HoloLens vs. Magic Leap vs. VR

Well, I made a rather large error when HoloLens was unveiled. Well, error may not be the right term. More like, I made a sensible prediction, which this far, has proven wrong. Though, oddly, I think that is all thanks to a MASSIVE con by another company.

That error was predicting that Microsoft made a HUGE mistake unveiling HoloLens when they did. I believe it was something like 6 months - a year before they actually had dev kits for sale, and of course, we still don't have a timeline on a consumer version.

My concern was that HoloLens was/is so exciting a technology that other companies would jump on it and rush something to market sooner than MS could and make them look like "also ran" competitors in a market they popularized.

And I thought I was being proven right when not long after, Magic Leap started popping up in my news feed. But, it turns out Magic Leap was WAY further behind Microsoft and was really just trying to attract investment. And they succeeded in attracting investment. And all of that money pouring into Magic Leap has, I think, screwed over any other startup. The big money is tied up elsewhere and there is nothing to show for it making other investor leery of the tech. I suspect, if Magic Leap hadn't entered the scenes, we might actually hear of other teams which may have actually challenged Microsoft on timelines and/or product.

All of that being said, HoloLens is still the single best contender I've even heard of which not only has some level of production being fulfilled, but who even have a workable prototype. I also think Microsoft is more than just 1 step ahead of anyone else on spatial mapping and environmental recognition.

That being said, what I understand of Magic Leap... I think a marriage of that with HoloLens would be the ultimate. Though that seems even further off than a consumer version of HoloLens. The difference being, with HoloLens, the lens is where the AR images are rendered, but with Magic Leap they are rendered directly into the eye (could be wrong, but swear I read that somewhere).

Magic Leap would seem to have the edge then on a full FoV AR experience. While expect MS to increase the FoV over time. I imagine we are 10+ years away from reaching total or effective full FoV.

Of course, I think what is likely killing Magic Leap is exactly that problem. A full FoV is a larger resolution, which means requiring more GPU power... MUCH more. Rendering on the eye also adds another challenge... motion of the eye needs to accounted for in real time. When an image is rendered on a visor, it doesn't matter if your eyes move... the image stays still and that is fine. It only needs to be re-rendered/calculated/etc... when the head set moves. With it rendered on the eye, when I look down, for the AR image to stay in the same place in the real world, it needs to move.

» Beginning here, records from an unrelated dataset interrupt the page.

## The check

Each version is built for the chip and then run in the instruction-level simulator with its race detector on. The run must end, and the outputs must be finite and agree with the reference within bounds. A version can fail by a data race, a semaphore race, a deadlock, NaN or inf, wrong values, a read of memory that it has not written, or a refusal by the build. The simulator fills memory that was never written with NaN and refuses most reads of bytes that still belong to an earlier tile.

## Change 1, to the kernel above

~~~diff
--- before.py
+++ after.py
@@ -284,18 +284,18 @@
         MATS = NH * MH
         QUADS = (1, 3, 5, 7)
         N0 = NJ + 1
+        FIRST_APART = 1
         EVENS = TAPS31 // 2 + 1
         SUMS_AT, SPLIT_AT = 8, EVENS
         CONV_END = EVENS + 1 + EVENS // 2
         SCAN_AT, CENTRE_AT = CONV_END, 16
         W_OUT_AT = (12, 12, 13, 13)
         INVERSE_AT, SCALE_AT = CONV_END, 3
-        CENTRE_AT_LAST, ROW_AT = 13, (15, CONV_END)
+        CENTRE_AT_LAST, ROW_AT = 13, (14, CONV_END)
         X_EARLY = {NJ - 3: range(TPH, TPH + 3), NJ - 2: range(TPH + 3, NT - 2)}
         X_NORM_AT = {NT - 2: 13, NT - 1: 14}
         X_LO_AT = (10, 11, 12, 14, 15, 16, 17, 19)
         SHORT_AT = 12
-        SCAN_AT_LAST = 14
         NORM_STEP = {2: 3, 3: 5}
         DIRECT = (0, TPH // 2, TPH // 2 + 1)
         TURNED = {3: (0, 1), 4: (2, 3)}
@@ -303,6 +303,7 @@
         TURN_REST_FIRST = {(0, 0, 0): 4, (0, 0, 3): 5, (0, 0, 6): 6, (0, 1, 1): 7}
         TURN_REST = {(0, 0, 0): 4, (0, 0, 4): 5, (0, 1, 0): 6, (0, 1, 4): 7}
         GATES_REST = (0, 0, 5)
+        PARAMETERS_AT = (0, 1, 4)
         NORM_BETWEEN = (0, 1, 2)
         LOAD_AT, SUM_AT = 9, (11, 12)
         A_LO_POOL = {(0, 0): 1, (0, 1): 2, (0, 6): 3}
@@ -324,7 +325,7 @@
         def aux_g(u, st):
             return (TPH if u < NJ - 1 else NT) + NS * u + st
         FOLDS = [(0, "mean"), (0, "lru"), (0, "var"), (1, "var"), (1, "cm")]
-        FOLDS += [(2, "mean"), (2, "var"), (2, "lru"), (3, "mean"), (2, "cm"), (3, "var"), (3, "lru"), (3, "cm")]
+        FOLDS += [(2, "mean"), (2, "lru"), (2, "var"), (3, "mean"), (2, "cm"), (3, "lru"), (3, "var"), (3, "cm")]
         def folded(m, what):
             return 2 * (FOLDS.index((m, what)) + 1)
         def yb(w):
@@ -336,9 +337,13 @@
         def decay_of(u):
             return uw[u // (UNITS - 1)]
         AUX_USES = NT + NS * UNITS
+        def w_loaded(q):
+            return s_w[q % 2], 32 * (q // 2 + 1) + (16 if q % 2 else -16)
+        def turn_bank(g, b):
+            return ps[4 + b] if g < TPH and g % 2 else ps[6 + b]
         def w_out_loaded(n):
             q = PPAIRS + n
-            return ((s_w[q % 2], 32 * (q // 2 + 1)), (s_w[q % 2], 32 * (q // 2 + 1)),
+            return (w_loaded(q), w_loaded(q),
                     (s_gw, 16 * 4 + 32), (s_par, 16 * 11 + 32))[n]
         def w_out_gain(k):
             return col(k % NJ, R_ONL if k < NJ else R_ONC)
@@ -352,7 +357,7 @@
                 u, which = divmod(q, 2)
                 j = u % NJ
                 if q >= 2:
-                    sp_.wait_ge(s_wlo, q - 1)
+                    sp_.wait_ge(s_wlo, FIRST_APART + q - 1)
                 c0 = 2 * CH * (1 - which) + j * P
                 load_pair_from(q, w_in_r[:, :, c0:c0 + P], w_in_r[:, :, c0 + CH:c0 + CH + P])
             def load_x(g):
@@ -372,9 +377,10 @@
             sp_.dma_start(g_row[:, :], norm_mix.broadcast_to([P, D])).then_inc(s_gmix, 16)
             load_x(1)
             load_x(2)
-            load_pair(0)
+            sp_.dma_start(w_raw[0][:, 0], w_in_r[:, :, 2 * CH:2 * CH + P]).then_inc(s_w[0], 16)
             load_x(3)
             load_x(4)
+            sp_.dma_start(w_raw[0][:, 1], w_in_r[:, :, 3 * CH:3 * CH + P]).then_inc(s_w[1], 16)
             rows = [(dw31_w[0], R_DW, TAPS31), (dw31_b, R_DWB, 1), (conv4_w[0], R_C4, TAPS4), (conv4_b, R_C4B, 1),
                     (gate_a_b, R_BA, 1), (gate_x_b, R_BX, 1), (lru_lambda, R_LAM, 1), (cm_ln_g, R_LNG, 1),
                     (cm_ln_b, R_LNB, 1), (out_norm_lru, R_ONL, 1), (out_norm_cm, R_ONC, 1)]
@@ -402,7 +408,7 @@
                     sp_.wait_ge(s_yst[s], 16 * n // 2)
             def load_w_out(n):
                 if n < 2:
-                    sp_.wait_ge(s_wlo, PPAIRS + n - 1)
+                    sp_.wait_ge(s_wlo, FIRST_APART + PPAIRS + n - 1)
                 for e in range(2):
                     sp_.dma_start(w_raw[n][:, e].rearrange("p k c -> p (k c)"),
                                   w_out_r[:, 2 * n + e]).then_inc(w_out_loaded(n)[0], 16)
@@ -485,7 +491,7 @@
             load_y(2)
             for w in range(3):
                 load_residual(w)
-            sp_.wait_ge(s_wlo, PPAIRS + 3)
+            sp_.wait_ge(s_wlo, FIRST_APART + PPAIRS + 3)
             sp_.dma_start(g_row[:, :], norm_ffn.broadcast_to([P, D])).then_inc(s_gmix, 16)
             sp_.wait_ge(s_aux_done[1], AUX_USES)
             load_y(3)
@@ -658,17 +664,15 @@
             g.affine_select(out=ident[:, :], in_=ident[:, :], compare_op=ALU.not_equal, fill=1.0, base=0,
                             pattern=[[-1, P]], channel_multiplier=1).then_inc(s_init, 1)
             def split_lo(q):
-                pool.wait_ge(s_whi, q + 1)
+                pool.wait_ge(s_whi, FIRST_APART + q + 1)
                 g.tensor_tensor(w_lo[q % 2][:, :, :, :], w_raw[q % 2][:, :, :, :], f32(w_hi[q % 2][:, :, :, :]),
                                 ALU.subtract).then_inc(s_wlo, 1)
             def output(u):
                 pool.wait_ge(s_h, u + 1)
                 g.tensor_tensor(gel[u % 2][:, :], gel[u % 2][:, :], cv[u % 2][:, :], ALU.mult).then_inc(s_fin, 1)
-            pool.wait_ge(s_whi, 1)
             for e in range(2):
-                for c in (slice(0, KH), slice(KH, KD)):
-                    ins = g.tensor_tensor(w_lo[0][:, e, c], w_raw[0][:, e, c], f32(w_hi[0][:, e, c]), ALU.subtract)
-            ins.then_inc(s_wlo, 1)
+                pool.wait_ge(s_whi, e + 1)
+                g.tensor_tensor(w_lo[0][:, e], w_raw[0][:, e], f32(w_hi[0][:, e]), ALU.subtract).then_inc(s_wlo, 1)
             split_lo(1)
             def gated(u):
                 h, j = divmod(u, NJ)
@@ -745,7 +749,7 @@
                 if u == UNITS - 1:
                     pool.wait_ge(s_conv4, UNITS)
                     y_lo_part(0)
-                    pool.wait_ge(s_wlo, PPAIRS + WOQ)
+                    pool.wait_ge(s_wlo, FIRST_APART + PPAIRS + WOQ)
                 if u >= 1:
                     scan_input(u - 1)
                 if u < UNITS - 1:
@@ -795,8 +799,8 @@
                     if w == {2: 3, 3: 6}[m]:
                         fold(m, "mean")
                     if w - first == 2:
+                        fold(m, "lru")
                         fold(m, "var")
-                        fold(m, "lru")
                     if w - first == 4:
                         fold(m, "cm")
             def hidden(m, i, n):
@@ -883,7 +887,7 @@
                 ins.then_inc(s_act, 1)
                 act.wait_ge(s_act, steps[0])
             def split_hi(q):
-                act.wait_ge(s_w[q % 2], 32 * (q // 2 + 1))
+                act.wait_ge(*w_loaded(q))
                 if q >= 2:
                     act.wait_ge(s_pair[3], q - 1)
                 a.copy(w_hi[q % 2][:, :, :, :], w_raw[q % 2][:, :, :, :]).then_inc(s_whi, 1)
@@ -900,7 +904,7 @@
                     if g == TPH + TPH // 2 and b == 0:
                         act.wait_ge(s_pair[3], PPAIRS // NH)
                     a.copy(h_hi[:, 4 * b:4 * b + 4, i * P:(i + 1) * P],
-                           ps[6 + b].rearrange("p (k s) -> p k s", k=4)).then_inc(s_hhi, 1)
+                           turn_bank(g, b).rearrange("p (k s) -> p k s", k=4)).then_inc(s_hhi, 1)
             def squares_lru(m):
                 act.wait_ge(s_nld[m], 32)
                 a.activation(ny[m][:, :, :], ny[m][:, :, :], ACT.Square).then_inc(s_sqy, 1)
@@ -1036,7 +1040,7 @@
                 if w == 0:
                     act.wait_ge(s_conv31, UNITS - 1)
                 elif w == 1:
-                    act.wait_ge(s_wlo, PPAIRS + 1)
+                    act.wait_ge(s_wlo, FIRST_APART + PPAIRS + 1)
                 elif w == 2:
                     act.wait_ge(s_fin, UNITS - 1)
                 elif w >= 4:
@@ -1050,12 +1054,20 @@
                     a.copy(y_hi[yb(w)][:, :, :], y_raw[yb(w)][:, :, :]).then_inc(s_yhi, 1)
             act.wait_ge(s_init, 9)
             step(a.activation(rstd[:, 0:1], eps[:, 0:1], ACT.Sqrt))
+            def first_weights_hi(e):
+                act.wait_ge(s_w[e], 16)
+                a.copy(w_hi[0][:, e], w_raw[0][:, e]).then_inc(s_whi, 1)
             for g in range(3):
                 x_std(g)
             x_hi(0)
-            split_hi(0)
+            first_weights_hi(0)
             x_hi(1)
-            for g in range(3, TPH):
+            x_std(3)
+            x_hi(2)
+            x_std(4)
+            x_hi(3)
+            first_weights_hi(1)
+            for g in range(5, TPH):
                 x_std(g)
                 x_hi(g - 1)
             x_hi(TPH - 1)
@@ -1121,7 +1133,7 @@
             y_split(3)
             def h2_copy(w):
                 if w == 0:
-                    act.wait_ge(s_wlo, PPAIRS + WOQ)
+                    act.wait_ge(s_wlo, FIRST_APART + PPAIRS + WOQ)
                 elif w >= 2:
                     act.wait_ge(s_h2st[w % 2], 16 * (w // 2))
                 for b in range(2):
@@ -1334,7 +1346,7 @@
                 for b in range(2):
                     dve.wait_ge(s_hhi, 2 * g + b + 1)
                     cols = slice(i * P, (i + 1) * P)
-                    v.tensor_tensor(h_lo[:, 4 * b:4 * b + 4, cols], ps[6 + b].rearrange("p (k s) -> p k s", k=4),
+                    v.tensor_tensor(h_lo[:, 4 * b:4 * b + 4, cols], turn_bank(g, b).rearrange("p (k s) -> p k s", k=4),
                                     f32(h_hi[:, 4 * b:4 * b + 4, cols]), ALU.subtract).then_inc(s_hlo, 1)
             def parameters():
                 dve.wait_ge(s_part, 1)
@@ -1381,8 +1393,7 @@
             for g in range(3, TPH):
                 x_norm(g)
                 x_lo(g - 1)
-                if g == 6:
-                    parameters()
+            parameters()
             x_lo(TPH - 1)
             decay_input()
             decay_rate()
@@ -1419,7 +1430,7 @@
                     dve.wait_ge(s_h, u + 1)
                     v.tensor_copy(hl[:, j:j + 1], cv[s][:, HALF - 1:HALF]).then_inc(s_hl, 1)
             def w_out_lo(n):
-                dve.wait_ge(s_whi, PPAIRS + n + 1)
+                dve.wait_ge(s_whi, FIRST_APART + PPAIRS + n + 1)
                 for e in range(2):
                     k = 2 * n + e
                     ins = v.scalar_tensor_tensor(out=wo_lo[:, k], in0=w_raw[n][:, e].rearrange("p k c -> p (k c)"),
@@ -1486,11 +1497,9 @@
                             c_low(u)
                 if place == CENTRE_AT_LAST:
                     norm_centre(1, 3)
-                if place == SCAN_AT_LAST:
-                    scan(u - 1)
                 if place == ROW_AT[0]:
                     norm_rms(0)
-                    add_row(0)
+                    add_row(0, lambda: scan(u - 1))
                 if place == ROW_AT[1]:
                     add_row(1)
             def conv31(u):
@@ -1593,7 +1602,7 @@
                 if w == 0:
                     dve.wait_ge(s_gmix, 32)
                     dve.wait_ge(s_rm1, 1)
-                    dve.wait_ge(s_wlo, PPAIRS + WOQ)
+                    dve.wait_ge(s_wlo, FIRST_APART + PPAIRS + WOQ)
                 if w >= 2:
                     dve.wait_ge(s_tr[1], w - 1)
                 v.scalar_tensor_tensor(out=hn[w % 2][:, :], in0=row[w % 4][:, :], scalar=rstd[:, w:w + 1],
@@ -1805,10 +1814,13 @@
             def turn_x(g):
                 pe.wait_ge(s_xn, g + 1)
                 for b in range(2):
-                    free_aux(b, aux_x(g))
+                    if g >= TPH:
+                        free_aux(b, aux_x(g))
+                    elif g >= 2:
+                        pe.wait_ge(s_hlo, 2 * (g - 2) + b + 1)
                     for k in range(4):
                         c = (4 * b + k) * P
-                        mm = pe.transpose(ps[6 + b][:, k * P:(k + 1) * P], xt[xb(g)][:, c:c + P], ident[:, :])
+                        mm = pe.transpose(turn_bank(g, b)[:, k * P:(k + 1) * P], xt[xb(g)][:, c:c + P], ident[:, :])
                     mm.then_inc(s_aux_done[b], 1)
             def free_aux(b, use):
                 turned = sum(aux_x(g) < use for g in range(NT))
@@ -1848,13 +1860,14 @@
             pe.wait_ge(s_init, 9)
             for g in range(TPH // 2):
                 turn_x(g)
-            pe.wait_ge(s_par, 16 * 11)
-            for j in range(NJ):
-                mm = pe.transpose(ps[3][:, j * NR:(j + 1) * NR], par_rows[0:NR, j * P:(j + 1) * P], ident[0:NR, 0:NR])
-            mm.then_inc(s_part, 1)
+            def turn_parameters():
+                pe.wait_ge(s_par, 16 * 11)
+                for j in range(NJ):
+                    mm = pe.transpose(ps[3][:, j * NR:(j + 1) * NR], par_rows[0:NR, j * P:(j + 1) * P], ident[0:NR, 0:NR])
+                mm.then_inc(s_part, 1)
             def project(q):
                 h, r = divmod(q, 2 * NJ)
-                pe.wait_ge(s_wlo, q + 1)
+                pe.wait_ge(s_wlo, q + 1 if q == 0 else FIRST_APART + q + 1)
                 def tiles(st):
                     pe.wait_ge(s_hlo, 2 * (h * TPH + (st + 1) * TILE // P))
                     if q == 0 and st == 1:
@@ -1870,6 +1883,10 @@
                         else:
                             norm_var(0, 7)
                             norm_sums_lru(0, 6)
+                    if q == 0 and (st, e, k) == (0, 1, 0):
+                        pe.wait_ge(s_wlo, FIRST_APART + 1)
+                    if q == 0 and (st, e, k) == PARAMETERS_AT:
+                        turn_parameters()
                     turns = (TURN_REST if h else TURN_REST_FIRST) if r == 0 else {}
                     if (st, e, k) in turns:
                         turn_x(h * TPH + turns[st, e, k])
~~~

You might be inclined to say "no, it isn't any more challenging, if the eyes move down and the projection stays in the same spot, it will have the same effect". Wrong. On many levels. Firstly, as I move my eyes down, my ENTIRE FoV shifts with it. So some stuff at the top is no longer included and some stuff at the bottom needs to be added to the rendering. Beyond that, the eye isn't a flat surface. If the image weren't completely re-rendered as the eye moved, it would appear to warp.

I suspect the technical challenges in building Magic Leap are bind boggling.

But, if you were able to get a perfect wireless headset which could handle all of that and marry it with HoloLens' spatial mapping, I think you would have the beginning of a completely new era of computing.

As things stand today though, HoloLens is king, despite it's small FoV. For consumers, it is VR. Microsoft is promising VR headsets starting at $299 along with their Creators Update in 2017. I think is fundamentally flawed in that immersive VR can't address all of the sensory issues required to make the experience feel truly immersive and it needs to effectively re-render the real world, in real time to simulate AR. But, it is cool tech to be sure and a stepping stone to the mixed reality future.

In a purely theoretical world where every entrant had their "perfect device" I would put them as follows:

Magic Leap > HoloLens > VR

In terms of current tech and their potential:
HoloLens > VR > Magic Leap

And, currently for consumers:
VR > HoloLens > Magic Leap

In the grand scheme of things, I think HoloLens and its vision for AR will have its time in the sun after a brief period of VR dominance... maybe in the next 3-5 years. If Magic Leap is facing the kinds of technical hurdles I think they are, then I wouldn't be surprised to see something else come along after the HoloLens era which eliminates the need for something like Magic Leap as an intermediary.